Le icone delle principali app di Microsoft 365

C’è un altro elemento che bisogna tenere in considerazione: i prodotti che si trovano nei pacchetti di Microsoft 365 non sono i “vecchi” prodotti, e non sono nemmeno una nuova versione dei vecchi prodotti. Parliamo di nuovi prodotti, per un nuovo concetto di lavoro, per veicolare la trasformazione digitale dell’azienda.
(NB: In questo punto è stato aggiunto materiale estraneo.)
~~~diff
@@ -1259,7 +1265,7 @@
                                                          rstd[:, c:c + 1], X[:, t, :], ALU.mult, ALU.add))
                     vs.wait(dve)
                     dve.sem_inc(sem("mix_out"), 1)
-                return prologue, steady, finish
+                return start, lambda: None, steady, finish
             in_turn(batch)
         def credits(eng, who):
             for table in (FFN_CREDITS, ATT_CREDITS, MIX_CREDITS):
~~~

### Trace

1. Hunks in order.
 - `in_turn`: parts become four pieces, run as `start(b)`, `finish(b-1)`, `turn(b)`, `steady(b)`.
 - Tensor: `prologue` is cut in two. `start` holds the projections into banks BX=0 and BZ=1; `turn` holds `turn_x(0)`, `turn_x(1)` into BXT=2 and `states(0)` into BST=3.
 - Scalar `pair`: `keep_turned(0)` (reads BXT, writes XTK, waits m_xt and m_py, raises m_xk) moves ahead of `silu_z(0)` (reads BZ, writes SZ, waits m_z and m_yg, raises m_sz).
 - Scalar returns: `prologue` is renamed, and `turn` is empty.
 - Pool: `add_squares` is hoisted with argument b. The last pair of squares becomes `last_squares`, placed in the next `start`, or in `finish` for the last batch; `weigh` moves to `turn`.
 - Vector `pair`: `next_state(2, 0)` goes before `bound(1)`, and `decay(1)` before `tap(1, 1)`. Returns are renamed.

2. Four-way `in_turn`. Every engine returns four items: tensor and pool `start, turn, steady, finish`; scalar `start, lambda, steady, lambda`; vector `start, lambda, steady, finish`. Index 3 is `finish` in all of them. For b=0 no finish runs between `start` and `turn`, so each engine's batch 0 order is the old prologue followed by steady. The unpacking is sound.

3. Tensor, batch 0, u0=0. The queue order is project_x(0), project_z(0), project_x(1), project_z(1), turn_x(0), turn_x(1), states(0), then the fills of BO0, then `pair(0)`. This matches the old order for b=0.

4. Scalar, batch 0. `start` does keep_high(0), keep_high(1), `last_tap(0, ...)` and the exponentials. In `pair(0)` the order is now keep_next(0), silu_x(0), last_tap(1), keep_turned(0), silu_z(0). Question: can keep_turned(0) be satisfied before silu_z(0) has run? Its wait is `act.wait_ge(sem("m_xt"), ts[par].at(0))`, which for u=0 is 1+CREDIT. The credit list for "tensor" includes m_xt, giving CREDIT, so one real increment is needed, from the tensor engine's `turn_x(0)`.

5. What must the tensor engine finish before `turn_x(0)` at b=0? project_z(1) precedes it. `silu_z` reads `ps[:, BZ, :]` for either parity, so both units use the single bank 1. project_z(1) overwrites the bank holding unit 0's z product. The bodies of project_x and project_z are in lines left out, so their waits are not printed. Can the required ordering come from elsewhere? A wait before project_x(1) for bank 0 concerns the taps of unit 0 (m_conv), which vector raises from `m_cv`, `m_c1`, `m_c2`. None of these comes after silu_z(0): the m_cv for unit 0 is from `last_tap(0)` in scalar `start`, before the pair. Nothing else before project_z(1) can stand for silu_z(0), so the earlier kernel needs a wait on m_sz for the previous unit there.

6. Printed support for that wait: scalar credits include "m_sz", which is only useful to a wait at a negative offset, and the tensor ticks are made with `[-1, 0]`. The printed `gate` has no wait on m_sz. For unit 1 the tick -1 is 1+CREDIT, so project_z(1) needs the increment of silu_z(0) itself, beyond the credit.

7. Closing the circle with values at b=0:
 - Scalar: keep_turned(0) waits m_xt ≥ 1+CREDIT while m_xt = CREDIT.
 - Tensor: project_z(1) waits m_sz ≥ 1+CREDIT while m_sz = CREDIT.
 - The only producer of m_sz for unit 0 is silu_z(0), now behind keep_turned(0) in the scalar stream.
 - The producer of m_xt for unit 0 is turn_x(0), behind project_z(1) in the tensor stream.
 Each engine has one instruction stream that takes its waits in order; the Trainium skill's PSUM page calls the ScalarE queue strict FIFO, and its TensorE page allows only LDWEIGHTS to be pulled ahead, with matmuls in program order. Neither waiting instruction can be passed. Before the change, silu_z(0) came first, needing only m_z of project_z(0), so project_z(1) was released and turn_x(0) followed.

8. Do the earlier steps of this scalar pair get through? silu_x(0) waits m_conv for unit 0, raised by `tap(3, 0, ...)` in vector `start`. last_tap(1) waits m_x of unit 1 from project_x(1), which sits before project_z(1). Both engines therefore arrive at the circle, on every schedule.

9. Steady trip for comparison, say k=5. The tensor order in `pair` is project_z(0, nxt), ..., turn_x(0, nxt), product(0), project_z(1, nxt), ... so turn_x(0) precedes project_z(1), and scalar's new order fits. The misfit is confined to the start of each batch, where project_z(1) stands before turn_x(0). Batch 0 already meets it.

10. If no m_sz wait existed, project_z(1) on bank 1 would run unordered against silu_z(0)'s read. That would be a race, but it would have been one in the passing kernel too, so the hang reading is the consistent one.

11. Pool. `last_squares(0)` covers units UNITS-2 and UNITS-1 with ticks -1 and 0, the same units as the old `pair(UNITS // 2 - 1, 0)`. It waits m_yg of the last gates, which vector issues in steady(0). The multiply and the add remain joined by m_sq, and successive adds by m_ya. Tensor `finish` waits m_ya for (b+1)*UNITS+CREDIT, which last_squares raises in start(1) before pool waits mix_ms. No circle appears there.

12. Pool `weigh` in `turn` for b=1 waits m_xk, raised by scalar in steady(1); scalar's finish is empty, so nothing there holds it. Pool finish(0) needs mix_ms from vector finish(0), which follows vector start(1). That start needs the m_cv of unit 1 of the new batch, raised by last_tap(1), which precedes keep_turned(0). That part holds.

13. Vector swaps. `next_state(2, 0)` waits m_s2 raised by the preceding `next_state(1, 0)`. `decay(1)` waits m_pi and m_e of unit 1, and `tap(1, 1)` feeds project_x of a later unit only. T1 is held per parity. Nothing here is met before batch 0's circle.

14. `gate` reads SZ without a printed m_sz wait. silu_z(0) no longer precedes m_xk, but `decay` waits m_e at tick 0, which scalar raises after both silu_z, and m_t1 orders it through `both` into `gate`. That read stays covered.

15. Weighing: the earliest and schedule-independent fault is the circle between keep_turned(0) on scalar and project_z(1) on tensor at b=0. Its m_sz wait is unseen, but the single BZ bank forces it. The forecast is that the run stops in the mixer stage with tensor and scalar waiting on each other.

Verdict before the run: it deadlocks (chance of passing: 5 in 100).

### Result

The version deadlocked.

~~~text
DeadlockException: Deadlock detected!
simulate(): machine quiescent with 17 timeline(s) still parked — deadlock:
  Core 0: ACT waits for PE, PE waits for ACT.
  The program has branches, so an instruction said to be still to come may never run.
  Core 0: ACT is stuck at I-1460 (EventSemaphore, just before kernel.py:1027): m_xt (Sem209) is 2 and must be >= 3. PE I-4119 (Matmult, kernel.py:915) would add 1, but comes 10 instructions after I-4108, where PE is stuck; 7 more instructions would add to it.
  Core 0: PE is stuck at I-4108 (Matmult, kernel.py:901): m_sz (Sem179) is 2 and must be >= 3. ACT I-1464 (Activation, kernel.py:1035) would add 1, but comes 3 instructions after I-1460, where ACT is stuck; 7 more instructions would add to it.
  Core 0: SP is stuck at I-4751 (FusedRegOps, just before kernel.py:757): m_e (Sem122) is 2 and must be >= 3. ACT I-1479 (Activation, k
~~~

Con questi prodotti è possibile introdurre lo smart working (quello vero, non il lavoro da remoto) la condivisione online e tanto altro.

Computer portatile spento sul tavolo del salotto con una tazza di tè al fianco e televisione spenta sullo sfondoUfficio con delle persone che lavorano in un open Space

Si capisce quindi che, per sfruttare fino in fondo questi preziosi e spesso indispensabili strumenti, e allo stesso tempo parallelamente per ricavare del valore da questi prodotti – esigenza ancora più pressante a fronte delle nuove tariffe – diventano ancora più cruciali due aspetti. Da una parte la formazione, dall’altra la consulenza.

Ed è qui, come ben sanno i nostri clienti, che entriamo in gioco noi. Il nostro lavoro, il lavoro di IT Governance, è quello di capire le esigenze peculiari di ogni cliente, andando oltre la superficie, per portarlo in modo non traumatico ma efficace nel mondo cloud. E lo facciamo non con un approccio lift and shift (spostare l’esistente com’è), rapido ma immensamente limitante e per niente conveniente dal punto di vista economico, quanto invece dando al cliente la possibilità di sfruttare appieno tutte le nuove funzionalità che prima, semplicemente, non si potevano avere. Ogni migrazione è diversa, perché come detto ogni realtà ha esigenze peculiari. Al giorno d’oggi, ogni azienda è chiamata a cambiare il proprio modo di lavorare, per non perdere competitività e lustro, modificando i propri processi aziendali attraverso l’utilizzo ottimale degli strumenti necessari. Che si trovano, per l’appunto, nei pacchetti Microsoft 365.

Quindi, concludendo, sì, il lock-in tecnologico è un problema. E persino quello conseguente all’avvenuto aumento di prezzi di Microsoft 365 potrebbe esserlo, ma solamente per quelle aziende che non saranno disposte a imparare come usare in modo efficiente e furbo gli strumenti messi a disposizione da questi pacchetti, i quali hanno dimostrato e continuano a dimostrare di poter fare un sacco per le aziende.